Turing time is a good idea. But it still has the drawback that the highest
possible score is human level intelligence. As you point out, a computer
can fail by being too smart. Turing knew this. In his 1950 paper, he gave
an example where the computer waited 30 seconds to give the wrong answer to
an arithmetic problem.

Remember that Turing was asking if machines could think. So he had to
carefully define both what he meant by a computer and what it meant to be
intelligent. He was asking a philosophical question.

Turing also suggested 5 minutes of conversation to be fooled 30% of the
time. We can extend this a bit, but it does not solve the more
general problem that we don't know how test intelligence beyond human
level. We don't even know what it means to have an IQ of 200. And yet we
have computers that are a billion times faster with a billion times more
short term memory than humans that we don't acknowledge as smarter than us.

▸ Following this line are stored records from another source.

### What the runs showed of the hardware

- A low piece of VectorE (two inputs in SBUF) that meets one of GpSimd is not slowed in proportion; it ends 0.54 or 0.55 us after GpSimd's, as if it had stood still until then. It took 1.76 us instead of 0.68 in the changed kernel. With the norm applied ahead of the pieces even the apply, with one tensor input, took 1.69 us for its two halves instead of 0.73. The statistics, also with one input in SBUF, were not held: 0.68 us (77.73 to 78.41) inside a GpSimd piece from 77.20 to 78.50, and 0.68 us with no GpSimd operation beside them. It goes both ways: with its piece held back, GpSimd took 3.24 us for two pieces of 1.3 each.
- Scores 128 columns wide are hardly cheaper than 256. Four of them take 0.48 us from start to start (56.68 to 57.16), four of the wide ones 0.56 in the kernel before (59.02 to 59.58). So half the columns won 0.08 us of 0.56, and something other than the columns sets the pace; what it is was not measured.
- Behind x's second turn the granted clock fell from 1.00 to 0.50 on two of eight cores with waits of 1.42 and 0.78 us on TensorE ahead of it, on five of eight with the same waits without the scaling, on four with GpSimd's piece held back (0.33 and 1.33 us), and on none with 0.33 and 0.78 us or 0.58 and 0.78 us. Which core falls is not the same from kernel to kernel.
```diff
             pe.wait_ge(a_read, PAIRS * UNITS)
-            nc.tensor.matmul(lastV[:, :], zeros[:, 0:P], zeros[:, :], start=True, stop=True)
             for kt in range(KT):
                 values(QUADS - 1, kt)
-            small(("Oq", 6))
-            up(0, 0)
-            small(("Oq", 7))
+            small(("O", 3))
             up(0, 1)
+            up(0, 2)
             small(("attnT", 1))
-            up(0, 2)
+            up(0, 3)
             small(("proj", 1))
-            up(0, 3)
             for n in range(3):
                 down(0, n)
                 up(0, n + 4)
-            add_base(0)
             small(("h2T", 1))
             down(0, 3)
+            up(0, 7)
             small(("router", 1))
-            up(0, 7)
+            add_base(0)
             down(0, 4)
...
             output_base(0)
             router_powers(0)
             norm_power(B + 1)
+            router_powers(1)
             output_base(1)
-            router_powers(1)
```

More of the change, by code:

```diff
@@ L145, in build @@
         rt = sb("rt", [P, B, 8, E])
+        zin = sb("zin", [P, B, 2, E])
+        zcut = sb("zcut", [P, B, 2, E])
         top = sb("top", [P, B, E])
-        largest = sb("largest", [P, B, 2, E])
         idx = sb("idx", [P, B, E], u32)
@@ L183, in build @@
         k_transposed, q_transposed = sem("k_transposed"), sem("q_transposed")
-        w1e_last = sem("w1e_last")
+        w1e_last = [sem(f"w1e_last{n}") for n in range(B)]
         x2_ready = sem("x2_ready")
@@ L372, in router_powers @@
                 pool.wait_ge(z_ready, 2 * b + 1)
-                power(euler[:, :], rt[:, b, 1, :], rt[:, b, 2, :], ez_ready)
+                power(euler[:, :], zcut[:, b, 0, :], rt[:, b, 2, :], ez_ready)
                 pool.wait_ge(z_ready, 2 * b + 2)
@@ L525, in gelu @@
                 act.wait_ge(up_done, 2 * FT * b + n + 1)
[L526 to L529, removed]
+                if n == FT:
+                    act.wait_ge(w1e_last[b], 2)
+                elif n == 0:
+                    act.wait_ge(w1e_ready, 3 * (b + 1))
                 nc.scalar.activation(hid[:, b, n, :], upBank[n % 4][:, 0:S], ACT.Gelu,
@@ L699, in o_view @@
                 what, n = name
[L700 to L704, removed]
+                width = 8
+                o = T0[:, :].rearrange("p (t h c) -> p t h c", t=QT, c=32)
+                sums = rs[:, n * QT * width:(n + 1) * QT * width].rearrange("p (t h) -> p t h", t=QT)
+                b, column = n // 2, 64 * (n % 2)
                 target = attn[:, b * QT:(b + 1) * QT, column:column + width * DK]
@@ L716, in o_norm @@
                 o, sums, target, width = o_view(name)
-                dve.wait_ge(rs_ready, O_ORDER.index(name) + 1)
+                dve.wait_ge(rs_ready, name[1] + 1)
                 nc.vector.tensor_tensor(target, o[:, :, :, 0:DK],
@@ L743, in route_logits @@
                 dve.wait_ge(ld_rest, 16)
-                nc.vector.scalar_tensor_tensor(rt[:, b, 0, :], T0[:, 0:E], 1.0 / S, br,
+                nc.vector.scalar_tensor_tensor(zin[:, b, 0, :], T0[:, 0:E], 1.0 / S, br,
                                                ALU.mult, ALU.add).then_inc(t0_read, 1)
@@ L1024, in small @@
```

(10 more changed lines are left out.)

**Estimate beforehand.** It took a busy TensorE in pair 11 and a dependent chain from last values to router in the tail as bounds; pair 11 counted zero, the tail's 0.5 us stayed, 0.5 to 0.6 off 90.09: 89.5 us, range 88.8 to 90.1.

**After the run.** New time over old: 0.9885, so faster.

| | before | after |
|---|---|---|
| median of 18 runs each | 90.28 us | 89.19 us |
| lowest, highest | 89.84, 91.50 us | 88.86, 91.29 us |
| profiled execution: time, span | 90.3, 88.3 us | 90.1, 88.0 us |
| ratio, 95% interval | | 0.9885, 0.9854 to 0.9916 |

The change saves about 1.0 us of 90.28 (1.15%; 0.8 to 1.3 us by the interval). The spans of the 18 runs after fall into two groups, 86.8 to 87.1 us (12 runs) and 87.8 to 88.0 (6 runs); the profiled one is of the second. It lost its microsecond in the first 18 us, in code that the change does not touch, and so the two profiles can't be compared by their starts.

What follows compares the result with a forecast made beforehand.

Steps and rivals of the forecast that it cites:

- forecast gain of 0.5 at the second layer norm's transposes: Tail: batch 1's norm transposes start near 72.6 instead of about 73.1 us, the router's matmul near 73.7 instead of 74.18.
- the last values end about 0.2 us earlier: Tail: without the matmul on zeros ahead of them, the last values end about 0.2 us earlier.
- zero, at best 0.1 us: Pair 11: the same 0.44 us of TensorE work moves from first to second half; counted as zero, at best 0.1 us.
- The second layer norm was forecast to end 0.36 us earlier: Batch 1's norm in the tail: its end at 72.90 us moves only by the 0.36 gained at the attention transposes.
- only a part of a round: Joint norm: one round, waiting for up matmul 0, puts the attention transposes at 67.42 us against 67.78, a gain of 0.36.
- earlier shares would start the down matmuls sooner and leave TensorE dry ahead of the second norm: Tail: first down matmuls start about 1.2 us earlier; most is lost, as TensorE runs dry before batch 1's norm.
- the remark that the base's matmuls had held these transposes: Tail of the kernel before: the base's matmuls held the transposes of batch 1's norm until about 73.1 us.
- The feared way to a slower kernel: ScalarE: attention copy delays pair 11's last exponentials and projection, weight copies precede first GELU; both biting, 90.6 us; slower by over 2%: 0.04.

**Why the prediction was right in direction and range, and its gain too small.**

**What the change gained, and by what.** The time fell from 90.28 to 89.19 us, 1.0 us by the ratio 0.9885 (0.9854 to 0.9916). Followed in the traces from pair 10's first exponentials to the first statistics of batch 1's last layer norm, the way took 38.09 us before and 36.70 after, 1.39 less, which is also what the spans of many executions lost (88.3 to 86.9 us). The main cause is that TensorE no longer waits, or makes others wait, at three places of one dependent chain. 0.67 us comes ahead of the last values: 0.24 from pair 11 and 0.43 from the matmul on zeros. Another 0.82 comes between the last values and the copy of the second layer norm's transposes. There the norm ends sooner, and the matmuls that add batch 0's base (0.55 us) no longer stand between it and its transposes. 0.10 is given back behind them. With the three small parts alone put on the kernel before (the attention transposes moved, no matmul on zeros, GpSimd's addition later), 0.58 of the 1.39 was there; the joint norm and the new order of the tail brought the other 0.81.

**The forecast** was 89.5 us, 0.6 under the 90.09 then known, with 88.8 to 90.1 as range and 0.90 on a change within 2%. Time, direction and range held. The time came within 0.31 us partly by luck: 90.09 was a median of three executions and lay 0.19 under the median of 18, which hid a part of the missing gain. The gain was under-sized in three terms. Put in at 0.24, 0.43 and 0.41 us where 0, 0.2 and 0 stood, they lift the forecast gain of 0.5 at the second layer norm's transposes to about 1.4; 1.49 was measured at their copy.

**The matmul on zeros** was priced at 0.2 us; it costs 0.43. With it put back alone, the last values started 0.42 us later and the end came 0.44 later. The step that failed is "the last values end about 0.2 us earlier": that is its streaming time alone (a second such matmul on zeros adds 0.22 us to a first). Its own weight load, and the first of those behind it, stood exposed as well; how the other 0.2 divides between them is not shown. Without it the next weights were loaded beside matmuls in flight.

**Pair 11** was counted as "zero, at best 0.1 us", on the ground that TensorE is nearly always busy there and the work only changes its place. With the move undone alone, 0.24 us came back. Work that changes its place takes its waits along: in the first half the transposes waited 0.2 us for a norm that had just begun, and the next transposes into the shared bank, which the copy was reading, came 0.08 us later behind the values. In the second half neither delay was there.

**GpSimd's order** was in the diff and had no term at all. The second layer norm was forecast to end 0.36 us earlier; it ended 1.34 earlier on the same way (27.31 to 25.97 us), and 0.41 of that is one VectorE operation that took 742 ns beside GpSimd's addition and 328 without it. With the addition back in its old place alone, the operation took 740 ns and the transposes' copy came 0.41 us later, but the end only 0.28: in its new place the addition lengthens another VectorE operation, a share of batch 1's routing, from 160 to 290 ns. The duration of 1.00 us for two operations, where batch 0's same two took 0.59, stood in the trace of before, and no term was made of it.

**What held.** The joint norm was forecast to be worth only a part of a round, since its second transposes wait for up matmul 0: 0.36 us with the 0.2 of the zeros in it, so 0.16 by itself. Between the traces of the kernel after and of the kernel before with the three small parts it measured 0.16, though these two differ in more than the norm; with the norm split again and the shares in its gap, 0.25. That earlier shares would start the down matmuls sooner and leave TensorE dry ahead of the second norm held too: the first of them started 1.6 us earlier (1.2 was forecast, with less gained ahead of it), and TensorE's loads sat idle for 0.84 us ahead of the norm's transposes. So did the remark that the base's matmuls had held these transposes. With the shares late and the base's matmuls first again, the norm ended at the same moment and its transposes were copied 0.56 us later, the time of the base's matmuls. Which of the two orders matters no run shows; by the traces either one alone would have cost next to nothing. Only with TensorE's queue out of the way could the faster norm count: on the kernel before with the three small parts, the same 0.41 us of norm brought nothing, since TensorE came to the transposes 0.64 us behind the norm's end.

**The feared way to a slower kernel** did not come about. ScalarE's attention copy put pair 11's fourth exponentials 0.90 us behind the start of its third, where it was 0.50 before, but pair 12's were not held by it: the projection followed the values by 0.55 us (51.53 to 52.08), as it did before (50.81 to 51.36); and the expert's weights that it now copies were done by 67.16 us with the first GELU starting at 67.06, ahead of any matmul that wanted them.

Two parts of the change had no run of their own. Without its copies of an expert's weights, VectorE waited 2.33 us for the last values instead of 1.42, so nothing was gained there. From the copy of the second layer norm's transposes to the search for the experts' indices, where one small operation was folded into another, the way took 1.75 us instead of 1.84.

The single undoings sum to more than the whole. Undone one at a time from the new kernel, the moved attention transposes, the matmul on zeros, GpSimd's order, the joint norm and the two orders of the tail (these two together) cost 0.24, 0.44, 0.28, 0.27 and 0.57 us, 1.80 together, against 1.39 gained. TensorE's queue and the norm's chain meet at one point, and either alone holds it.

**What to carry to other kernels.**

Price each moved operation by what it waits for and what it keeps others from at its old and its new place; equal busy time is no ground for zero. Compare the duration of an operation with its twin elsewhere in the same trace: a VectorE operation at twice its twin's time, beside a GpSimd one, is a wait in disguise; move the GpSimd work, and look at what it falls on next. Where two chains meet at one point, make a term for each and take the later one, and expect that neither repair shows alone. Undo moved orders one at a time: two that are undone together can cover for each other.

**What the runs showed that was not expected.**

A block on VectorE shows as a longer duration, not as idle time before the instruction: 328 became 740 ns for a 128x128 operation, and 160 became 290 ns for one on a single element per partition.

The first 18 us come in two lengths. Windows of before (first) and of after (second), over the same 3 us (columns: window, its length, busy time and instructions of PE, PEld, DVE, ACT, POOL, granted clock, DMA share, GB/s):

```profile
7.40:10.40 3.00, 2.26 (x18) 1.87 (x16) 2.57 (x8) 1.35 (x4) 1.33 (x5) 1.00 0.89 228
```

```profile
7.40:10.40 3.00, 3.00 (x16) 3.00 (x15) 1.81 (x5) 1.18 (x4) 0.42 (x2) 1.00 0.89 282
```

Also remember that the goal is not intelligence, but usefulness. The goal
is to improve the lives of humans, by working for us, entertaining us, and
keeping us safe, healthy, and happy. We cannot predict, and therefore
cannot control, agents that are more intelligent than us.

On Mon, Jul 22, 2024, 5:46 AM Danko Nikolic <danko.niko...@gmail.com> wrote:

> Dear Mike,
>
> I like your comment about the usual goal post movers. Let me try to make
> something similar.
>
> There is this idea that the Turing test is not something you can pass once
> and for all. If an AI is not detected as the machine at one point, it does
> not guarantee that the AI will not reveal itself at a later point in the
> conversation. And then the human observer can say "Gotcha!".
>
> So, there is the idea of "Turing time". How long does it take on average
> to reveal that you are talking to AI. There is a difference if it takes 2
> sentences, or it takes 100 sentences, or the AI reveals itself once in
> three months. So, Turing time may be useful here as a measure of how much
> better the newer version of AI is as compared to the older one.
>
> Here is more on Turing time:
> https://medium.com/savedroid/is-the-turing-test-still-relevant-how-about-turing-time-d73d472c18f1
>
> Regards,
>
> Danko
>
> Dr. Danko Nikolić
> CEO, Robots Go Mental
> www.robotsgomental.com
> www.danko-nikolic.com
> https://www.linkedin.com/in/danko-nikolic/
> -- I wonder, how is the brain able to generate insight? --
>
>
> On Mon, Jun 17, 2024 at 8:34 PM Mike Archbold <jazzbo...@gmail.com> wrote:
>
>> Now time for the usual goal post movers
>>
>> On Mon, Jun 17, 2024 at 7:49 AM Matt Mahoney <mattmahone...@gmail.com>
>> wrote:
>>
>>> It's official now. GPT-4 was judged to be human 54% of the time,
>>> compared to 22% for ELIZA and 50% for GPT-3.5.